## Exercise instructions
Each entry below must appear in the answer exactly as written.
━━ Data shown ━━
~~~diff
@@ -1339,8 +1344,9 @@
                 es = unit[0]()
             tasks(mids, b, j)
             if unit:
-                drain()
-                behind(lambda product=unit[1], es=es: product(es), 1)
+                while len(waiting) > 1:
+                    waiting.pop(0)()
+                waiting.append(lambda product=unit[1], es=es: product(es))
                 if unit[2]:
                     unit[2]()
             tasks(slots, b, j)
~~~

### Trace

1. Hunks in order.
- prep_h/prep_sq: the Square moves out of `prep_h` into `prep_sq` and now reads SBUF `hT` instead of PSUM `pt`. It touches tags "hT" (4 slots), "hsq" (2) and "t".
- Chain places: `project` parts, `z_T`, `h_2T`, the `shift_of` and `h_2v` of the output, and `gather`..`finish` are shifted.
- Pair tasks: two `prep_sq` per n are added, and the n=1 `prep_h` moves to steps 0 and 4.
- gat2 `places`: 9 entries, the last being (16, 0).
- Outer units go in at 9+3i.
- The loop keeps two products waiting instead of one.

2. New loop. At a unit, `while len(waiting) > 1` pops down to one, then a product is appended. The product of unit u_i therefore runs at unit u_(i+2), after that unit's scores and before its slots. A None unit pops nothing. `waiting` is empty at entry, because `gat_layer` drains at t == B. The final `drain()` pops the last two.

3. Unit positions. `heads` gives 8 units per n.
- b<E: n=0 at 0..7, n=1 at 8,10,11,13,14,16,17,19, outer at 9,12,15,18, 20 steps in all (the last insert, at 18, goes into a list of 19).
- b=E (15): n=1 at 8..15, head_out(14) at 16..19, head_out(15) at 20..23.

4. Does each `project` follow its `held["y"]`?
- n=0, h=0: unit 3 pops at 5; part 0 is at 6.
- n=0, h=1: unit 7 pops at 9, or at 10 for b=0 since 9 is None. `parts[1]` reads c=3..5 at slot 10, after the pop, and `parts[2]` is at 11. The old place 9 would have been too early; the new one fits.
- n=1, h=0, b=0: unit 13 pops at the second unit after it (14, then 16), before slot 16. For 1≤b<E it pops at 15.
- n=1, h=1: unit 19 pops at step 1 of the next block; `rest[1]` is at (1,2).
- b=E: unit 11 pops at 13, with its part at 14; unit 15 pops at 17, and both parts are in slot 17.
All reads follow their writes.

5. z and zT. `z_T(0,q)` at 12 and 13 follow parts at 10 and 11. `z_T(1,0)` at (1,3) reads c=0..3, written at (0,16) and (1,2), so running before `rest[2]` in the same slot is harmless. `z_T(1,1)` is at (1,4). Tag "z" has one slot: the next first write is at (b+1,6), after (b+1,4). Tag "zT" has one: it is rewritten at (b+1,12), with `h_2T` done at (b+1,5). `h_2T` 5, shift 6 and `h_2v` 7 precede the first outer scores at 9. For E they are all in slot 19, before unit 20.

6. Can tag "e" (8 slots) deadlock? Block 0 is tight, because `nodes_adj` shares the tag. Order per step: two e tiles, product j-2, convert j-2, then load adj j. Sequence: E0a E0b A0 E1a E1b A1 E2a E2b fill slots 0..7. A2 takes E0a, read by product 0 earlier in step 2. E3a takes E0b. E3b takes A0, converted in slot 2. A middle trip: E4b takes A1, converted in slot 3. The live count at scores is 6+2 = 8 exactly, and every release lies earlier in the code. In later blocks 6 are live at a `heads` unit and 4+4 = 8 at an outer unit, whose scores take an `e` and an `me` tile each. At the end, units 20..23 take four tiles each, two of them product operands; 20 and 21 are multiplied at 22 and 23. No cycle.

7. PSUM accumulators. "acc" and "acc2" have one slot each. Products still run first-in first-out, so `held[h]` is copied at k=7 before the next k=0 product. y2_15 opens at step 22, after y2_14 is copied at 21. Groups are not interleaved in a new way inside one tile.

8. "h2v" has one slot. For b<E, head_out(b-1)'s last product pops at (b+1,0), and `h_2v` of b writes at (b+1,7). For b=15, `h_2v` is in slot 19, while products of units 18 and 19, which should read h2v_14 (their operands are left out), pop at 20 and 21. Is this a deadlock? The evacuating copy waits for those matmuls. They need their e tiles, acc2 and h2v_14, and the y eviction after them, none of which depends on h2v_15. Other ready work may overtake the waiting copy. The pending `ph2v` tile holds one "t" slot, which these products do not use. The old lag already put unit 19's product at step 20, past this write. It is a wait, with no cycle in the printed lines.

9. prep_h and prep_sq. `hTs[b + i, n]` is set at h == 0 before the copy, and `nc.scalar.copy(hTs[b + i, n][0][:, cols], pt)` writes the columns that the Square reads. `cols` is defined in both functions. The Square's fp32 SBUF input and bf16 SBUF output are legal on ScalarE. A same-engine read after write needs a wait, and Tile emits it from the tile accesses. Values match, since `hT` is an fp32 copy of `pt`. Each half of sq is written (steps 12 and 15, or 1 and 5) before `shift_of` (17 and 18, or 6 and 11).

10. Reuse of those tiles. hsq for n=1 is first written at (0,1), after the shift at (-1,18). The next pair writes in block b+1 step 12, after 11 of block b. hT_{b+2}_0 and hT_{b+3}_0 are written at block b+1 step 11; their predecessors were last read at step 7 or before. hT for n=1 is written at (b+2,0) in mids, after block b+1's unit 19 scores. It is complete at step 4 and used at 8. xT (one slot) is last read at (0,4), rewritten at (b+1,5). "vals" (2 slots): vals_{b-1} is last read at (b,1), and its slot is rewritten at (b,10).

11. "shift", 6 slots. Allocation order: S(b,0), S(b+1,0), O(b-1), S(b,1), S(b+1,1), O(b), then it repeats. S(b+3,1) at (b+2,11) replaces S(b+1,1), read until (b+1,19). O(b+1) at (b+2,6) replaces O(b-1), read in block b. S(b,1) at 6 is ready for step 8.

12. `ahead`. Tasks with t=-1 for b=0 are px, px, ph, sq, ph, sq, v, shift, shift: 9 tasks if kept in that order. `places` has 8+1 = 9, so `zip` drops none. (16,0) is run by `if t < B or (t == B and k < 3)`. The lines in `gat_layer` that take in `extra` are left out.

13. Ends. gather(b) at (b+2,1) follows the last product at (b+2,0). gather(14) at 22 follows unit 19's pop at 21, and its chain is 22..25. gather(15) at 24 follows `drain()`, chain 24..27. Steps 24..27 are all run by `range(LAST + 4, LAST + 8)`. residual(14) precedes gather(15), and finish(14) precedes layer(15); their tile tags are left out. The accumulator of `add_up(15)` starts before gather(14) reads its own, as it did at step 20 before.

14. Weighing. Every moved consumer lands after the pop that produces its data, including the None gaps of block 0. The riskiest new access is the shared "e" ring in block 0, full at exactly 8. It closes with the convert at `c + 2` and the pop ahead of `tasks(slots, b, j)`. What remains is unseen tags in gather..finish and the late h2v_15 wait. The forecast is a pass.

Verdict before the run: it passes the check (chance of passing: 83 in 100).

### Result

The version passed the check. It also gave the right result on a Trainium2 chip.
━━━
## Answer section
~~~diff
@@ -1339,8 +1344,9 @@
                 es = unit[0]()
             tasks(mids, b, j)
             if unit:
-                drain()
-                behind(lambda product=unit[1], es=es: product(es), 1)
+                while len(waiting) > 1:
+                    waiting.pop(0)()
+                waiting.append(lambda product=unit[1], es=es: product(es))
                 if unit[2]:
                     unit[2]()
             tasks(slots, b, j)
~~~

### Trace

1. Hunks in order.
- prep_h/prep_sq: the Square moves out of `prep_h` into `prep_sq` and now reads SBUF `hT` instead of PSUM `pt`. It touches tags "hT" (4 slots), "hsq" (2) and "t".
- Chain places: `project` parts, `z_T`, `h_2T`, the `shift_of` and `h_2v` of the output, and `gather`..`finish` are shifted.
- Pair tasks: two `prep_sq` per n are added, and the n=1 `prep_h` moves to steps 0 and 4.
- gat2 `places`: 9 entries, the last being (16, 0).
- Outer units go in at 9+3i.
- The loop keeps two products waiting instead of one.

2. New loop. At a unit, `while len(waiting) > 1` pops down to one, then a product is appended. The product of unit u_i therefore runs at unit u_(i+2), after that unit's scores and before its slots. A None unit pops nothing. `waiting` is empty at entry, because `gat_layer` drains at t == B. The final `drain()` pops the last two.

3. Unit positions. `heads` gives 8 units per n.
- b<E: n=0 at 0..7, n=1 at 8,10,11,13,14,16,17,19, outer at 9,12,15,18, 20 steps in all (the last insert, at 18, goes into a list of 19).
- b=E (15): n=1 at 8..15, head_out(14) at 16..19, head_out(15) at 20..23.

4. Does each `project` follow its `held["y"]`?
- n=0, h=0: unit 3 pops at 5; part 0 is at 6.
- n=0, h=1: unit 7 pops at 9, or at 10 for b=0 since 9 is None. `parts[1]` reads c=3..5 at slot 10, after the pop, and `parts[2]` is at 11. The old place 9 would have been too early; the new one fits.
- n=1, h=0, b=0: unit 13 pops at the second unit after it (14, then 16), before slot 16. For 1≤b<E it pops at 15.
- n=1, h=1: unit 19 pops at step 1 of the next block; `rest[1]` is at (1,2).
- b=E: unit 11 pops at 13, with its part at 14; unit 15 pops at 17, and both parts are in slot 17.
All reads follow their writes.

5. z and zT. `z_T(0,q)` at 12 and 13 follow parts at 10 and 11. `z_T(1,0)` at (1,3) reads c=0..3, written at (0,16) and (1,2), so running before `rest[2]` in the same slot is harmless. `z_T(1,1)` is at (1,4). Tag "z" has one slot: the next first write is at (b+1,6), after (b+1,4). Tag "zT" has one: it is rewritten at (b+1,12), with `h_2T` done at (b+1,5). `h_2T` 5, shift 6 and `h_2v` 7 precede the first outer scores at 9. For E they are all in slot 19, before unit 20.

6. Can tag "e" (8 slots) deadlock? Block 0 is tight, because `nodes_adj` shares the tag. Order per step: two e tiles, product j-2, convert j-2, then load adj j. Sequence: E0a E0b A0 E1a E1b A1 E2a E2b fill slots 0..7. A2 takes E0a, read by product 0 earlier in step 2. E3a takes E0b. E3b takes A0, converted in slot 2. A middle trip: E4b takes A1, converted in slot 3. The live count at scores is 6+2 = 8 exactly, and every release lies earlier in the code. In later blocks 6 are live at a `heads` unit and 4+4 = 8 at an outer unit, whose scores take an `e` and an `me` tile each. At the end, units 20..23 take four tiles each, two of them product operands; 20 and 21 are multiplied at 22 and 23. No cycle.

7. PSUM accumulators. "acc" and "acc2" have one slot each. Products still run first-in first-out, so `held[h]` is copied at k=7 before the next k=0 product. y2_15 opens at step 22, after y2_14 is copied at 21. Groups are not interleaved in a new way inside one tile.

8. "h2v" has one slot. For b<E, head_out(b-1)'s last product pops at (b+1,0), and `h_2v` of b writes at (b+1,7). For b=15, `h_2v` is in slot 19, while products of units 18 and 19, which should read h2v_14 (their operands are left out), pop at 20 and 21. Is this a deadlock? The evacuating copy waits for those matmuls. They need their e tiles, acc2 and h2v_14, and the y eviction after them, none of which depends on h2v_15. Other ready work may overtake the waiting copy. The pending `ph2v` tile holds one "t" slot, which these products do not use. The old lag already put unit 19's product at step 20, past this write. It is a wait, with no cycle in the printed lines.

9. prep_h and prep_sq. `hTs[b + i, n]` is set at h == 0 before the copy, and `nc.scalar.copy(hTs[b + i, n][0][:, cols], pt)` writes the columns that the Square reads. `cols` is defined in both functions. The Square's fp32 SBUF input and bf16 SBUF output are legal on ScalarE. A same-engine read after write needs a wait, and Tile emits it from the tile accesses. Values match, since `hT` is an fp32 copy of `pt`. Each half of sq is written (steps 12 and 15, or 1 and 5) before `shift_of` (17 and 18, or 6 and 11).

10. Reuse of those tiles. hsq for n=1 is first written at (0,1), after the shift at (-1,18). The next pair writes in block b+1 step 12, after 11 of block b. hT_{b+2}_0 and hT_{b+3}_0 are written at block b+1 step 11; their predecessors were last read at step 7 or before. hT for n=1 is written at (b+2,0) in mids, after block b+1's unit 19 scores. It is complete at step 4 and used at 8. xT (one slot) is last read at (0,4), rewritten at (b+1,5). "vals" (2 slots): vals_{b-1} is last read at (b,1), and its slot is rewritten at (b,10).

11. "shift", 6 slots. Allocation order: S(b,0), S(b+1,0), O(b-1), S(b,1), S(b+1,1), O(b), then it repeats. S(b+3,1) at (b+2,11) replaces S(b+1,1), read until (b+1,19). O(b+1) at (b+2,6) replaces O(b-1), read in block b. S(b,1) at 6 is ready for step 8.

12. `ahead`. Tasks with t=-1 for b=0 are px, px, ph, sq, ph, sq, v, shift, shift: 9 tasks if kept in that order. `places` has 8+1 = 9, so `zip` drops none. (16,0) is run by `if t < B or (t == B and k < 3)`. The lines in `gat_layer` that take in `extra` are left out.

13. Ends. gather(b) at (b+2,1) follows the last product at (b+2,0). gather(14) at 22 follows unit 19's pop at 21, and its chain is 22..25. gather(15) at 24 follows `drain()`, chain 24..27. Steps 24..27 are all run by `range(LAST + 4, LAST + 8)`. residual(14) precedes gather(15), and finish(14) precedes layer(15); their tile tags are left out. The accumulator of `add_up(15)` starts before gather(14) reads its own, as it did at step 20 before.

14. Weighing. Every moved consumer lands after the pop that produces its data, including the None gaps of block 0. The riskiest new access is the shared "e" ring in block 0, full at exactly 8. It closes with the convert at `c + 2` and the pop ahead of `tasks(slots, b, j)`. What remains is unseen tags in gather..finish and the late h2v_15 wait. The forecast is a pass.

Verdict before the run: it passes the check (chance of passing: 83 in 100).

### Result

The version passed the check. It also gave the right result on a Trainium2 chip.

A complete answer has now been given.